Gregorys II and III and their successors supported Boniface with papal authority, and the Frankish rulers provided political backing. Over three decades, Boniface established bishoprics at Salzburg, Regensburg, Freising, Passau, Erfurt, Büraburg, Würzburg, and Eichstätt. He founded the great monastery of Fulda (744), which became the center of his mission and his eventual burial place. He reformed the Frankish church through a series of councils, imposed canonical discipline on corrupt or irregular clergy, and established close ties between the Frankish church and Rome.

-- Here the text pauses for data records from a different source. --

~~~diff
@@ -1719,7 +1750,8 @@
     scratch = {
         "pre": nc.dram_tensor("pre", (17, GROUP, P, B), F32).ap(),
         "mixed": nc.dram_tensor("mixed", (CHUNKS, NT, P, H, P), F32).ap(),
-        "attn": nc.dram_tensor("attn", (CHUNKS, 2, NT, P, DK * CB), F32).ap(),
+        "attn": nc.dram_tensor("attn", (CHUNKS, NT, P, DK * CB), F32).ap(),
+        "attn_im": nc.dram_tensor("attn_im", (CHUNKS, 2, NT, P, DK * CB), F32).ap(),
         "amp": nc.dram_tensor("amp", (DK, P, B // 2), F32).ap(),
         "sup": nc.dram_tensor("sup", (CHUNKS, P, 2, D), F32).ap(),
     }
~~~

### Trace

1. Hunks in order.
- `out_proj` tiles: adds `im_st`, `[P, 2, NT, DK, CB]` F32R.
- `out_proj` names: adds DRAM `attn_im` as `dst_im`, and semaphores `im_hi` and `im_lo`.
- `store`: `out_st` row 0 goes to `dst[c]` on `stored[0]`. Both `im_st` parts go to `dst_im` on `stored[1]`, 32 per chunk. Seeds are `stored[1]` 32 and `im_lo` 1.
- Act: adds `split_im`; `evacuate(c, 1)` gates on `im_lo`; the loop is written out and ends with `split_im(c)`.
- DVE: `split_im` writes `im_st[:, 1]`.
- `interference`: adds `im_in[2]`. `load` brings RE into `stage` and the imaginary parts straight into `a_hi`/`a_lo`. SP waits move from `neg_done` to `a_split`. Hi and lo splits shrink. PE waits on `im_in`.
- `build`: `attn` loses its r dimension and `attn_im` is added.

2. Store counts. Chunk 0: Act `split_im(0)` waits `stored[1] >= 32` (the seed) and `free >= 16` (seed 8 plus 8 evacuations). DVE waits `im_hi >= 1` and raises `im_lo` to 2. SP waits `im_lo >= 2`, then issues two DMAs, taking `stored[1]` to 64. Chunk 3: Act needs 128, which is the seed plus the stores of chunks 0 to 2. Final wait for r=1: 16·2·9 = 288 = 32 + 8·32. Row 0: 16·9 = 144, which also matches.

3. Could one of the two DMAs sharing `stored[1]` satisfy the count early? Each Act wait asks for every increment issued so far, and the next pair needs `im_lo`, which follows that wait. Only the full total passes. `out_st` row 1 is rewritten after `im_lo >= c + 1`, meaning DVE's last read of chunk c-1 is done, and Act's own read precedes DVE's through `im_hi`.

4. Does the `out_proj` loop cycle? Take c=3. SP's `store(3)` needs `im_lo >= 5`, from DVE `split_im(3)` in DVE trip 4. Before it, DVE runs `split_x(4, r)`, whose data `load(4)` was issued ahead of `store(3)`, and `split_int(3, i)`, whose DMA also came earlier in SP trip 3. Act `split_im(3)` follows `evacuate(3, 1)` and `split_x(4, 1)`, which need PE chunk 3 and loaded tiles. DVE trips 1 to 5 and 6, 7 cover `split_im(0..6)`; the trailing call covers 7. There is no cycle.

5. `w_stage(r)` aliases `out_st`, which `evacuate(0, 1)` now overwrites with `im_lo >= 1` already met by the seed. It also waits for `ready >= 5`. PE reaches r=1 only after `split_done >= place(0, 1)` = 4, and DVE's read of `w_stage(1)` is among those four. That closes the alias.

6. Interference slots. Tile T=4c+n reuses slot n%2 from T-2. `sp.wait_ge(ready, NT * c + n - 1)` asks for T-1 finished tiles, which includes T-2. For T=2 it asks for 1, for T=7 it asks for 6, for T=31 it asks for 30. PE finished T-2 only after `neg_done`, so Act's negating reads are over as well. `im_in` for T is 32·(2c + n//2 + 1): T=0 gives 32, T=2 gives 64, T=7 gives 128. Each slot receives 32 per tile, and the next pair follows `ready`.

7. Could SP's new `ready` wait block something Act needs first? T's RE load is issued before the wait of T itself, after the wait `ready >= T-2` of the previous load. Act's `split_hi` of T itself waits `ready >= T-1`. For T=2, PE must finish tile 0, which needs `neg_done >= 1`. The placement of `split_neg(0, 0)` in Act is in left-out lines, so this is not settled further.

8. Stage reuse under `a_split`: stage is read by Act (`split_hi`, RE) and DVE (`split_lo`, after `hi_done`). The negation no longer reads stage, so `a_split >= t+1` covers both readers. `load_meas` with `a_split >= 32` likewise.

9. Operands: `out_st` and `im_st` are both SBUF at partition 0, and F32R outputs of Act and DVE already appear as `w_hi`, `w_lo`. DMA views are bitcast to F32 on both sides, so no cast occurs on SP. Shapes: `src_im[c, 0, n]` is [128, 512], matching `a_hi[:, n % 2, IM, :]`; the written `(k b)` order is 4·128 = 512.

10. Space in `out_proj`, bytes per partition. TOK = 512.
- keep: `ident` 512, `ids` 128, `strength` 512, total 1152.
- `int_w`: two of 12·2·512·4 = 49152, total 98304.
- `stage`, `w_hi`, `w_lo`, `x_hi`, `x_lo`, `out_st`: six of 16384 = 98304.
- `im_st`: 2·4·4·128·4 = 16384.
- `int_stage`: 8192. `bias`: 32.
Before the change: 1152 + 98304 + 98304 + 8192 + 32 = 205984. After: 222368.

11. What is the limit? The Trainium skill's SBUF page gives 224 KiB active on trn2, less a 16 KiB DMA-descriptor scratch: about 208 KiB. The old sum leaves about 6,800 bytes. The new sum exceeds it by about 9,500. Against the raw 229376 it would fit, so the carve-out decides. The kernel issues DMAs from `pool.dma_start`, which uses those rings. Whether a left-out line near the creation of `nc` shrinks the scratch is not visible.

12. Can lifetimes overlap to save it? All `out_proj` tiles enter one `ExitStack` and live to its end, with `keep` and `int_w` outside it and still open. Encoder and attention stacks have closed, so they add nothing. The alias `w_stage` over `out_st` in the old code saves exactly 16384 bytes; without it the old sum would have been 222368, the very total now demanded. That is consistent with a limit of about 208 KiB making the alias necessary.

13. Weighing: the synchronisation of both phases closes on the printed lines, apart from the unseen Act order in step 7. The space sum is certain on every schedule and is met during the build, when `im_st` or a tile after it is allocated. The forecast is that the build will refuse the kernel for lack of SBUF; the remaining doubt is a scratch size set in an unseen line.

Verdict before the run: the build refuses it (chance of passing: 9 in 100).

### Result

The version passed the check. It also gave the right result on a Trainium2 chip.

In 747 he was appointed Archbishop of Mainz. But in old age, he returned to the Frisian mission where he had started decades earlier. On June 5, 754, while preparing to confirm a group of new converts near Dokkum, his party was attacked by pagan Frisians. Boniface forbade his companions to resist and was killed. His blood-stained copy of Ambrose's De Bono Mortis ('On the Advantage of Death') was preserved at Fulda as a relic.
The felling of the Oak of Thor at Geismar is Boniface's defining act and is recorded by Willibald in the earliest Life. The narrative follows the classic missionary confrontation topos: the saint challenges the pagan deity by destroying its sacred object; the deity fails to respond; the watching crowd converts. The pattern is ancient (cf. Elijah on Carmel, Martin of Tours destroying pagan shrines). Whether the event happened essentially as described is debated — the pattern is so conventional that skepticism is warranted — but the specific location (Geismar in Hesse) and the detail of using the timber for a chapel suggest historical memory underlying the stylized account.
Boniface's martyrdom at Dokkum is well attested: Willibald provides a detailed account, and the recovery of the blood-stained manuscript is independently documented by the Fulda tradition. The prohibition on resistance echoes Christ's command at Gethsemane, but Boniface's letters show a man genuinely concerned about martyrdom, making the historical core plausible.